*TASK BRIEF*. For the material below, return exactly the lines starting at the one holding "The prediction was a" and ending at the one holding "That the total", counting both as part of the range.

*DATA SUPPLIED*.

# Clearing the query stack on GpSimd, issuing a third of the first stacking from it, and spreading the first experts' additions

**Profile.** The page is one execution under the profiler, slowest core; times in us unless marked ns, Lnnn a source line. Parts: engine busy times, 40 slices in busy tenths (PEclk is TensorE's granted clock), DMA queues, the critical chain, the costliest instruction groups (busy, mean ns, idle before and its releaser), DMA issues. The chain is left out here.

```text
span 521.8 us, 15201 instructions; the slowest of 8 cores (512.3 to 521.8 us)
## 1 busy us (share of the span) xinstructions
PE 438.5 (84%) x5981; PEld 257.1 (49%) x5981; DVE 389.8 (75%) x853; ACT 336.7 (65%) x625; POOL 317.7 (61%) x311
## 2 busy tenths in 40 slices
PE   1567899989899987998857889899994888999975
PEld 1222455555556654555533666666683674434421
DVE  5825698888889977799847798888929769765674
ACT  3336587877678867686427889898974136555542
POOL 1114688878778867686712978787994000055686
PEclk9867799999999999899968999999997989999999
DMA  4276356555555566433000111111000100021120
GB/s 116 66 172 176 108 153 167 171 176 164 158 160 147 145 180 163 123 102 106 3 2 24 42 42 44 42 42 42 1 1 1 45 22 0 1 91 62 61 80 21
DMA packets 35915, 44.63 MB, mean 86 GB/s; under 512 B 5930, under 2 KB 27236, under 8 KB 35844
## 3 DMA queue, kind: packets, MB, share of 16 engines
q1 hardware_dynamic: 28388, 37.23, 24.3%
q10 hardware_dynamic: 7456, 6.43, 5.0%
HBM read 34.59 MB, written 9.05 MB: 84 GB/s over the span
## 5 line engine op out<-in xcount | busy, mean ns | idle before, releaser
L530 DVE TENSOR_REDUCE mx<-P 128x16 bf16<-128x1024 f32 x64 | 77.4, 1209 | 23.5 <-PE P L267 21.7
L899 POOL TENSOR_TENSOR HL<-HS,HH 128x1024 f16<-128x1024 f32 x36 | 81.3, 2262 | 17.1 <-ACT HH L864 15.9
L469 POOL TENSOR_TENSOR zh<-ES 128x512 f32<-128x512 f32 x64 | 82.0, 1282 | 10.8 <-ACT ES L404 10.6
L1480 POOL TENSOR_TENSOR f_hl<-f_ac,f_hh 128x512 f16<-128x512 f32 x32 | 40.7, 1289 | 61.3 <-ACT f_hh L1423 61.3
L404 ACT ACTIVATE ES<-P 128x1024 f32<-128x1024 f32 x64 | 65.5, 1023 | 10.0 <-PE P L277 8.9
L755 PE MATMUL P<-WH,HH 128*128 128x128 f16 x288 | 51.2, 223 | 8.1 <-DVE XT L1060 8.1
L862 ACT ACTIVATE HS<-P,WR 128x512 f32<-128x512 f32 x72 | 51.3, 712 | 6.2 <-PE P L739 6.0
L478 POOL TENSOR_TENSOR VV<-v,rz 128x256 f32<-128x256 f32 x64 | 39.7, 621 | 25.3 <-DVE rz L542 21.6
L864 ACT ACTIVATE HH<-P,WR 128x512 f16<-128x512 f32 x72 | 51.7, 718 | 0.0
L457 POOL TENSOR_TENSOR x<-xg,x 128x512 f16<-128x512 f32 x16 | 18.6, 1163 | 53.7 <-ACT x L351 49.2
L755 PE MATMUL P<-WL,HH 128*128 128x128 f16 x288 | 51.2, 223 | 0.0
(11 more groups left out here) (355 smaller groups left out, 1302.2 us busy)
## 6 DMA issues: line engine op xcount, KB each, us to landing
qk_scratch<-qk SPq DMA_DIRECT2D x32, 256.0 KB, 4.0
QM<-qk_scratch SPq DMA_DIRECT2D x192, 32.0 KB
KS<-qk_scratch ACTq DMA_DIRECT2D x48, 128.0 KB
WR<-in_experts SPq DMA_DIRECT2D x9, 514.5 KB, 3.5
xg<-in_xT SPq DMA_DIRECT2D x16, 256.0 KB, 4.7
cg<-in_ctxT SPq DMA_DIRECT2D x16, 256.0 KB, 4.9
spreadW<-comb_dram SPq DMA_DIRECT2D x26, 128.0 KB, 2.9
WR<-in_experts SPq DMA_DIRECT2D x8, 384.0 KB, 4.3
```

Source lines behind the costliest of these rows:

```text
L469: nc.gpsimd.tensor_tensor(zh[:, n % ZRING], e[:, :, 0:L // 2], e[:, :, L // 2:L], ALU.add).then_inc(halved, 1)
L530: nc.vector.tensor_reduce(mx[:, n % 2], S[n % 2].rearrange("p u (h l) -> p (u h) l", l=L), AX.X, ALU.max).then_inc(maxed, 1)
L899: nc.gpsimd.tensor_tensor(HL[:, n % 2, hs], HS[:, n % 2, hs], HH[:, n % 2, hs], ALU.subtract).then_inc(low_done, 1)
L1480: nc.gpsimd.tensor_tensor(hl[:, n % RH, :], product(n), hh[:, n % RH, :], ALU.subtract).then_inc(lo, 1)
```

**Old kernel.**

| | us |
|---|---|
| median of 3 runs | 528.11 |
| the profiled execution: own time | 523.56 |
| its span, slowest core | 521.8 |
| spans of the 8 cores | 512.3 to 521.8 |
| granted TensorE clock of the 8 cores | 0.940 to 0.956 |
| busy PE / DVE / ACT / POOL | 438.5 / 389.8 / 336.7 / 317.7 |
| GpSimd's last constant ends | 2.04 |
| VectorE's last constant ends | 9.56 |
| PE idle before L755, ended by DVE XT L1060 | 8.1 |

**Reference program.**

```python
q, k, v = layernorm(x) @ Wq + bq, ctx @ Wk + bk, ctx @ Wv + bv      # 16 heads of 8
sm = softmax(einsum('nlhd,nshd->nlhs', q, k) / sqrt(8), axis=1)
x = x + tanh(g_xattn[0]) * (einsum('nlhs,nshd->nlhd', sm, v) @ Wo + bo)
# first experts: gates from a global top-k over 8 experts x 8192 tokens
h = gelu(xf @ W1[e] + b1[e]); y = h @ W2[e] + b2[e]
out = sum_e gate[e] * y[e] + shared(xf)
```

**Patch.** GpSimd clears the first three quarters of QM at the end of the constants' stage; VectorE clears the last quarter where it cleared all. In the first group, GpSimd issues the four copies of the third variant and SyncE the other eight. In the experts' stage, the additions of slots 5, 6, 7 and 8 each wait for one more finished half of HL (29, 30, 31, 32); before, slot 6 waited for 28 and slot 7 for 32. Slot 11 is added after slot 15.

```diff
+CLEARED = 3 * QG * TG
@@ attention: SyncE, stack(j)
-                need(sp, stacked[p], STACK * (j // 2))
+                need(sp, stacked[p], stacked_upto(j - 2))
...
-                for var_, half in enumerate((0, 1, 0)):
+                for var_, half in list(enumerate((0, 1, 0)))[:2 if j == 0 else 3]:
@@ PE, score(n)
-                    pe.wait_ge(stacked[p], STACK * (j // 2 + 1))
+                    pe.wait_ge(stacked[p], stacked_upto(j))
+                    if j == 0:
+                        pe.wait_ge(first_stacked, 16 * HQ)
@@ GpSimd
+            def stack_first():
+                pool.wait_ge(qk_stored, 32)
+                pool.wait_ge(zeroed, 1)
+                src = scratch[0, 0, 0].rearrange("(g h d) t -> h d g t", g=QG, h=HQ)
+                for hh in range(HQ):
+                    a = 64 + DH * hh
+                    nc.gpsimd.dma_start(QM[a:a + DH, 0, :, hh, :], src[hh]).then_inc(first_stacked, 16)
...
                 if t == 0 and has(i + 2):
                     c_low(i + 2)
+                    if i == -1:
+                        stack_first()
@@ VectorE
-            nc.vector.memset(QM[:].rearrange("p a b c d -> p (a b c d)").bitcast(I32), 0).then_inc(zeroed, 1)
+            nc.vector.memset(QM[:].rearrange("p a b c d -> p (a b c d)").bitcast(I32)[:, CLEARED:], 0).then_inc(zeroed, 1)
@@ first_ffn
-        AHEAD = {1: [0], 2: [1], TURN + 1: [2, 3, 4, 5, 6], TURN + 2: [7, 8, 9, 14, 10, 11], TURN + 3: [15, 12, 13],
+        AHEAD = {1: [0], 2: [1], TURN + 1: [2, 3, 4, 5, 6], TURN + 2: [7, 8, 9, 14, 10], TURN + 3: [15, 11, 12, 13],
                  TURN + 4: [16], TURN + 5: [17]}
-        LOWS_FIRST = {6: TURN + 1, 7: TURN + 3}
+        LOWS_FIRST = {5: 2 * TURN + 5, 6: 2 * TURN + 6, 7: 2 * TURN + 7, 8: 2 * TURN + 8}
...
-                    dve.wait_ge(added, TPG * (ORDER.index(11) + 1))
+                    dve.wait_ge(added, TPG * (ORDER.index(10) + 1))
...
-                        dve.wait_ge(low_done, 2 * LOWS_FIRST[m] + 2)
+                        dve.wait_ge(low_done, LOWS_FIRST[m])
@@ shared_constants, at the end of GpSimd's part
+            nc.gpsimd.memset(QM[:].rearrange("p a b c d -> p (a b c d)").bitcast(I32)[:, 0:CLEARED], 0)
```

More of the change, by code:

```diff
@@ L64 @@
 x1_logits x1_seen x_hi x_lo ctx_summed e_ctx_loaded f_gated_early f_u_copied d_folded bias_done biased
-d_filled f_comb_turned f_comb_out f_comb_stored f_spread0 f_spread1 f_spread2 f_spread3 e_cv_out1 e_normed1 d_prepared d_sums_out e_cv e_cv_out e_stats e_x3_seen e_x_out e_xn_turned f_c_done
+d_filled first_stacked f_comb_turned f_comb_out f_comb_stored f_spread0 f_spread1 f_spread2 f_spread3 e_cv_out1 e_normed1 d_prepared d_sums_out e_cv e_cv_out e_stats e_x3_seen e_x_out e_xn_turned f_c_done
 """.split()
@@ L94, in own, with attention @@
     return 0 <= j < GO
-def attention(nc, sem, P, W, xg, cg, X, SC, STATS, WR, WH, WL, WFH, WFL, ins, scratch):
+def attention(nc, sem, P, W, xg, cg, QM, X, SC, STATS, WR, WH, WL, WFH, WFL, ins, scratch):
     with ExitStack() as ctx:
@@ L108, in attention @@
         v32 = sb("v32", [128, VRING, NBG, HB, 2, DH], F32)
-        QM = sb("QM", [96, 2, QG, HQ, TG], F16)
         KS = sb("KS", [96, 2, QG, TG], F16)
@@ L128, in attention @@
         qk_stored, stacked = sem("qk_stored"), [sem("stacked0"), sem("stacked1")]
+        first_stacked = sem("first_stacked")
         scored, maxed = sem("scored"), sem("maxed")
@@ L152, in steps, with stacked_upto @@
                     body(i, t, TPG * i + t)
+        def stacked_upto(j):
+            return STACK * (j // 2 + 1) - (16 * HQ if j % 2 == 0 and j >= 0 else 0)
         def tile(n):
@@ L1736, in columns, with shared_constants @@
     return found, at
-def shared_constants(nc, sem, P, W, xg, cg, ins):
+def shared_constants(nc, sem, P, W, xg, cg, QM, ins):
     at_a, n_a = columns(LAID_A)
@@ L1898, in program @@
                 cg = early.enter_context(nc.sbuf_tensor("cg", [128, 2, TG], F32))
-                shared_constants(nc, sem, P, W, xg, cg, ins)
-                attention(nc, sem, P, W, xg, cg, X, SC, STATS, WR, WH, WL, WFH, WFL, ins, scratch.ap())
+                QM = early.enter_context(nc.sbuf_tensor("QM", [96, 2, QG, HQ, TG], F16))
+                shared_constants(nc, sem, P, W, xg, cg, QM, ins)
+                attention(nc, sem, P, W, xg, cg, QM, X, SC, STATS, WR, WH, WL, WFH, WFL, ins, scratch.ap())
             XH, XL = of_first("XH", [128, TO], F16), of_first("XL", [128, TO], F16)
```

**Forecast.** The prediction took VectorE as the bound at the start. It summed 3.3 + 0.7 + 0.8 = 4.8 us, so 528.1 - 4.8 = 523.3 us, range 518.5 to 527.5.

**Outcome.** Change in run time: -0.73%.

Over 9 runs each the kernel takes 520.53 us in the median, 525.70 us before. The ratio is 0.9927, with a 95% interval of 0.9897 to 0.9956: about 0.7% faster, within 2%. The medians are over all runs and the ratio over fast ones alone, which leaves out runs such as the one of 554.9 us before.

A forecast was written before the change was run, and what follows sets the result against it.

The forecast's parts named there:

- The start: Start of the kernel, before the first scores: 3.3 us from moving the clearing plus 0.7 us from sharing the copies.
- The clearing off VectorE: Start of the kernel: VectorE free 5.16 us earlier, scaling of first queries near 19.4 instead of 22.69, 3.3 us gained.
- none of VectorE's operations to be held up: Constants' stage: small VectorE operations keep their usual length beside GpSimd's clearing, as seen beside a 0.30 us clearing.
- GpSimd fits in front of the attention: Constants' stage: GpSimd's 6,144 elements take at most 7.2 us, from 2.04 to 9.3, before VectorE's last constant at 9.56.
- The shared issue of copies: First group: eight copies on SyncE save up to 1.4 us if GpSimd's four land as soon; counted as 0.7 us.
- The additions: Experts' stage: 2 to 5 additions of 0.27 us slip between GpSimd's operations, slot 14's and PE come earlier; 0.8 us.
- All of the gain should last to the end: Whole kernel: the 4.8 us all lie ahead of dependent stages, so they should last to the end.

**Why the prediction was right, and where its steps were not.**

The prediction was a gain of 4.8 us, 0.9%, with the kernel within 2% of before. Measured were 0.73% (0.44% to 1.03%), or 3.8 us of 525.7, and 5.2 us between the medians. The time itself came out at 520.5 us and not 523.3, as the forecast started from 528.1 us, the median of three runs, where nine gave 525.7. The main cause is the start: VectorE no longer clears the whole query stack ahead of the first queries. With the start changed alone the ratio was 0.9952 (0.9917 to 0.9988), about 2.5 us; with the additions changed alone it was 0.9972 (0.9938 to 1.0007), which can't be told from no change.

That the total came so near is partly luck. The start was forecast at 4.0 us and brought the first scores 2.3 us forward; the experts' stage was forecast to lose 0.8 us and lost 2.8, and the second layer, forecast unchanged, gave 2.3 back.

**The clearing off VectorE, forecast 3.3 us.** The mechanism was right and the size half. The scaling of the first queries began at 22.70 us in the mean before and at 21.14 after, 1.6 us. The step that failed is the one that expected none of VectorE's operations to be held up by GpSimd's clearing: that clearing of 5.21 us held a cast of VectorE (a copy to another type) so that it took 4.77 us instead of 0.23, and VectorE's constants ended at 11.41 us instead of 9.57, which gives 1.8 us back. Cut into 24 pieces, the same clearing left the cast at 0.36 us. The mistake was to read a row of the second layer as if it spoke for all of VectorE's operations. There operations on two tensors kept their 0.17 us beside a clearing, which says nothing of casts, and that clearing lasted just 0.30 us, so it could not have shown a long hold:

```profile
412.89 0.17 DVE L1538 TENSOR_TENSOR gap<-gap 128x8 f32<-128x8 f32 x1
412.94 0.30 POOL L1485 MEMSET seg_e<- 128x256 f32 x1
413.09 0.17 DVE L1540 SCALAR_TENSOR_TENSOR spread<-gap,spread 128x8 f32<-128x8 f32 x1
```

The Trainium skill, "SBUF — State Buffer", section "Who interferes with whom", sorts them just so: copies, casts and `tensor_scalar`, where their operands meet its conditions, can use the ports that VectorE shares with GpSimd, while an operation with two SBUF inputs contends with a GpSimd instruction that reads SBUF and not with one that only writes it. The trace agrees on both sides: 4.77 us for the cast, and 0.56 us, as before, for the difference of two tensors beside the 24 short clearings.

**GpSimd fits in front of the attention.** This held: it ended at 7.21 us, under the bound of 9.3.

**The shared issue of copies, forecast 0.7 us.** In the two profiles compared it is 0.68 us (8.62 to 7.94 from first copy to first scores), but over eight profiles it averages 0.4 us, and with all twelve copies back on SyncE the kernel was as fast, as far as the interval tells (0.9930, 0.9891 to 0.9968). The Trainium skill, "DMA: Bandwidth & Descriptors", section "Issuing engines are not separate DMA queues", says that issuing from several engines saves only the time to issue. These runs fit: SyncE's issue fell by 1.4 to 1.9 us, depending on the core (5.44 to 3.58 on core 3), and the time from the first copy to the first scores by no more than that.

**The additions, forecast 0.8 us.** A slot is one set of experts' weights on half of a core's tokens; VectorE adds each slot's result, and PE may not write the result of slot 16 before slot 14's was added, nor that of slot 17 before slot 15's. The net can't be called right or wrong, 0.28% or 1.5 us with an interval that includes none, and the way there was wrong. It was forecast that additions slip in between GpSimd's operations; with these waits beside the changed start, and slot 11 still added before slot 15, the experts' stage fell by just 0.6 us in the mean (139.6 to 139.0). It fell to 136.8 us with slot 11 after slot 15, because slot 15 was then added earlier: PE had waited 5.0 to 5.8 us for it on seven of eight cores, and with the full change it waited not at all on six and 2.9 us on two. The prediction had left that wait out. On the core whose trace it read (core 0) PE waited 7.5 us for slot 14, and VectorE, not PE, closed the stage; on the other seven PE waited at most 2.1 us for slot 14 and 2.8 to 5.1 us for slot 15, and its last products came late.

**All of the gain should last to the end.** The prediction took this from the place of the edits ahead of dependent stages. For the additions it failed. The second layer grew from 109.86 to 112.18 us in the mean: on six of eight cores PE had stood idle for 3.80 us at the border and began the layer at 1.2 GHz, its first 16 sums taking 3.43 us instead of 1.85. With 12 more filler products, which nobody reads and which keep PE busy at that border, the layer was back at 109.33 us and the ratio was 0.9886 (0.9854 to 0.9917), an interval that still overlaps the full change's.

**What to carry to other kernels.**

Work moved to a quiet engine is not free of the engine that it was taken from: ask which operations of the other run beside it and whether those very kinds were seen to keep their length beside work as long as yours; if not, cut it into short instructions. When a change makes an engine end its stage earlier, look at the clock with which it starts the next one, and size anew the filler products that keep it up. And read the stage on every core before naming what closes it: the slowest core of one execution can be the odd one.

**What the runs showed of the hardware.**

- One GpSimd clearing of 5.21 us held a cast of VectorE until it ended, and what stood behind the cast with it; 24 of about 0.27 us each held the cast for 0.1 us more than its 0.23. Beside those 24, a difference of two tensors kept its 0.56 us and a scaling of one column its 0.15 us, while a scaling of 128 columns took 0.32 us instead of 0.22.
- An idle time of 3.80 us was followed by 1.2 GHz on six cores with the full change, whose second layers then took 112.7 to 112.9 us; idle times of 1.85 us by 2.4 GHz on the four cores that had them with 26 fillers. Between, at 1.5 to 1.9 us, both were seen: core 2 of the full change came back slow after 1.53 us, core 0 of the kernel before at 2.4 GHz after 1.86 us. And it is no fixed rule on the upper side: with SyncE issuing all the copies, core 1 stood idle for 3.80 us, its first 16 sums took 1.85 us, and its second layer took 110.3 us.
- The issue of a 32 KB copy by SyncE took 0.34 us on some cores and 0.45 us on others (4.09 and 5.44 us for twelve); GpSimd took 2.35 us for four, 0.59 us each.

*PROBLEM SOLUTION*.
The prediction was a gain of 4.8 us, 0.9%, with the kernel within 2% of before. Measured were 0.73% (0.44% to 1.03%), or 3.8 us of 525.7, and 5.2 us between the medians. The time itself came out at 520.5 us and not 523.3, as the forecast started from 528.1 us, the median of three runs, where nine gave 525.7. The main cause is the start: VectorE no longer clears the whole query stack ahead of the first queries. With the start changed alone the ratio was 0.9952 (0.9917 to 0.9988), about 2.5 us; with the additions changed alone it was 0.9972 (0.9938 to 1.0007), which can't be told from no change.

That the total came so near is partly luck. The start was forecast at 4.0 us and brought the first scores 2.3 us forward; the experts' stage was forecast to lose 0.8 us and lost 2.8, and the second layer, forecast unchanged, gave 2.3 back.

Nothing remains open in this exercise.